The litigants settled the case in May 2014. Smugglers' Notch can keep its company name, and spirits licensed before the lawsuit will retain their original branding, according to distillery owner Ron Elliott. But, going forward, any new "dark" spirits (anything that's not clear, basically) must be given a "fanciful or arbitrary name," and that name must be larger than the company name on any labeling. 

At the time, Elliott, along with his son and co-owner Jeremy Elliott, had wheat whiskey (some of it distilled on site) aging in barrels. They would have loved to release it "just following the lawsuit," the elder Elliott says, but the spirit needed more age. So they waited ... and waited. 

And this fall, the distillery bottled and labeled its Litigation Wheat Whiskey, an amber-hued sipper with notes of brandy, caramel and vanilla, rested three years in charred oak.  

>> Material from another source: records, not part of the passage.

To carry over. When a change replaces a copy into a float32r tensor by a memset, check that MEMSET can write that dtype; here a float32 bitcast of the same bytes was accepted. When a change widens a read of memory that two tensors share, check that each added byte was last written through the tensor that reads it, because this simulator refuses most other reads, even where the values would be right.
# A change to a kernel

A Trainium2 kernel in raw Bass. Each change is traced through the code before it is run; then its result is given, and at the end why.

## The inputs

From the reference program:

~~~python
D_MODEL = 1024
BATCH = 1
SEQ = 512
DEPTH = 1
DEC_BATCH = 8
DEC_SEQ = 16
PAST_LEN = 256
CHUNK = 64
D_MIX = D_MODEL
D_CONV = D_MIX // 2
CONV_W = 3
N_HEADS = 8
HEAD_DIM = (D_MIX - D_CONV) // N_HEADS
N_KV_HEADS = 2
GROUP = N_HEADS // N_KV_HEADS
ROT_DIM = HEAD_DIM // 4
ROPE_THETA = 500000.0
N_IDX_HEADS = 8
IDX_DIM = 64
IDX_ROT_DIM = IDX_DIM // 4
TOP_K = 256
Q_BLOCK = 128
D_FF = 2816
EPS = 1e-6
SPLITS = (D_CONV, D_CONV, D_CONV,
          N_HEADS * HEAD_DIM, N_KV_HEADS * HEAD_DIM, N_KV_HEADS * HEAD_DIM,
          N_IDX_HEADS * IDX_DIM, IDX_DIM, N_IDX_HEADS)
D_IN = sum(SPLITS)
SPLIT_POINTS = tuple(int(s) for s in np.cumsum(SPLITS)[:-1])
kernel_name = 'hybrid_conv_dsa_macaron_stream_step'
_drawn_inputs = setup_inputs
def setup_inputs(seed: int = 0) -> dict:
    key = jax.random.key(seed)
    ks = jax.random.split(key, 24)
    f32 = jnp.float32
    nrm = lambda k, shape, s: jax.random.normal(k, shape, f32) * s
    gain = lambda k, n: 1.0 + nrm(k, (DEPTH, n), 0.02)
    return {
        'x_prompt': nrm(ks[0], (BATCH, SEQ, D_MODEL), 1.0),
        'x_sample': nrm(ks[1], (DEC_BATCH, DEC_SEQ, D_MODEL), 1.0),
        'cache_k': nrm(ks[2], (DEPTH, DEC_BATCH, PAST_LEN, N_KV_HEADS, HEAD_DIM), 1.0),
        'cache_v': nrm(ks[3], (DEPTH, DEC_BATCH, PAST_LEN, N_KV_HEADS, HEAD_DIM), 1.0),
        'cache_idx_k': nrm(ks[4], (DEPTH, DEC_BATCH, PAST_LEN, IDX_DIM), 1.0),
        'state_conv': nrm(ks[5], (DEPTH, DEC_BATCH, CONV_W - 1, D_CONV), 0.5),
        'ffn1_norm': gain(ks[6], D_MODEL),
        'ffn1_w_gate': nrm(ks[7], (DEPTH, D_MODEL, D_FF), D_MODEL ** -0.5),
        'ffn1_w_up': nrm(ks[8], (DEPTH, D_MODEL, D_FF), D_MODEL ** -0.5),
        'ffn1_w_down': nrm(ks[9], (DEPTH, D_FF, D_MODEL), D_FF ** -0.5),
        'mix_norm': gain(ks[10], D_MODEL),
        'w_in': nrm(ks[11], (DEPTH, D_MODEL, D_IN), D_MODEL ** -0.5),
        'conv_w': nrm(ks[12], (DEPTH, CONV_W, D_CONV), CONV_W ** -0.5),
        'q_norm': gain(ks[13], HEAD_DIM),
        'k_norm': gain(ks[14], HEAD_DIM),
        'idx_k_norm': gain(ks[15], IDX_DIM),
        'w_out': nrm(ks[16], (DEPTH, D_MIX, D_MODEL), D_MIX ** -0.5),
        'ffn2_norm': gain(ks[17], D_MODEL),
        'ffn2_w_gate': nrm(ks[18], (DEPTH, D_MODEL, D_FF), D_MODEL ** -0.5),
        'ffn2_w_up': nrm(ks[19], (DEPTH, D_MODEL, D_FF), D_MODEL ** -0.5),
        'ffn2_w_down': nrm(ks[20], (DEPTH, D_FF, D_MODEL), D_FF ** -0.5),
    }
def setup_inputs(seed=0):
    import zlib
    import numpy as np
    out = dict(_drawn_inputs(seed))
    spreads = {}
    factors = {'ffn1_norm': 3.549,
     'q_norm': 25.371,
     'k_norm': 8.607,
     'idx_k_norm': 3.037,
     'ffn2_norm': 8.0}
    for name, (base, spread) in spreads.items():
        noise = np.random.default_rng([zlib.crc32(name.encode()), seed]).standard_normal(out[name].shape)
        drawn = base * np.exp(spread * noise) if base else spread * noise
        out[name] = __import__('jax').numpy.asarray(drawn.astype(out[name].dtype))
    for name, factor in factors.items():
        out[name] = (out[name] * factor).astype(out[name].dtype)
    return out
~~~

Today, I made a caffeinated cocktail with it and dubbed it the Litigious Whiskey Grey, so named for the lawsuit and tea that is its main mixer.

Whiskey Grey
Makes 1 cocktail

  • 2 oz Smugglers' Notch Litigation wheat whiskey
  • 1-2 tablespoons cider syrup*
  • 2-3 ounces Earl Grey tea, cooled
  • Half & half
  • Urban Moonshine citrus bitters

*Cider syrup takes about five minutes to make and is a fun seasonal twist on simple syrup. It's great in all sorts of cocktails, including this gin fizz I made in October. Mix equal parts fresh apple cider and sugar with fresh herbs (rosemary and sage are best) in a small saucepan. Heat over low flame, stirring often, until the sugar dissolves. Pour into a lidded container and refrigerate for up to two weeks. 


  1. Brew two teabags in two cups of water and allow to cool. 
  2. Pour the whiskey, syrup and 2-3 ounces of cold tea into a cocktail shaker and stir.
  3. Fill a rocks glass with ice and pour the whiskeyed tea over. 
  4. Top with half & half, as you would a cup of coffee or hot tea. Spritz with bitters and enjoy!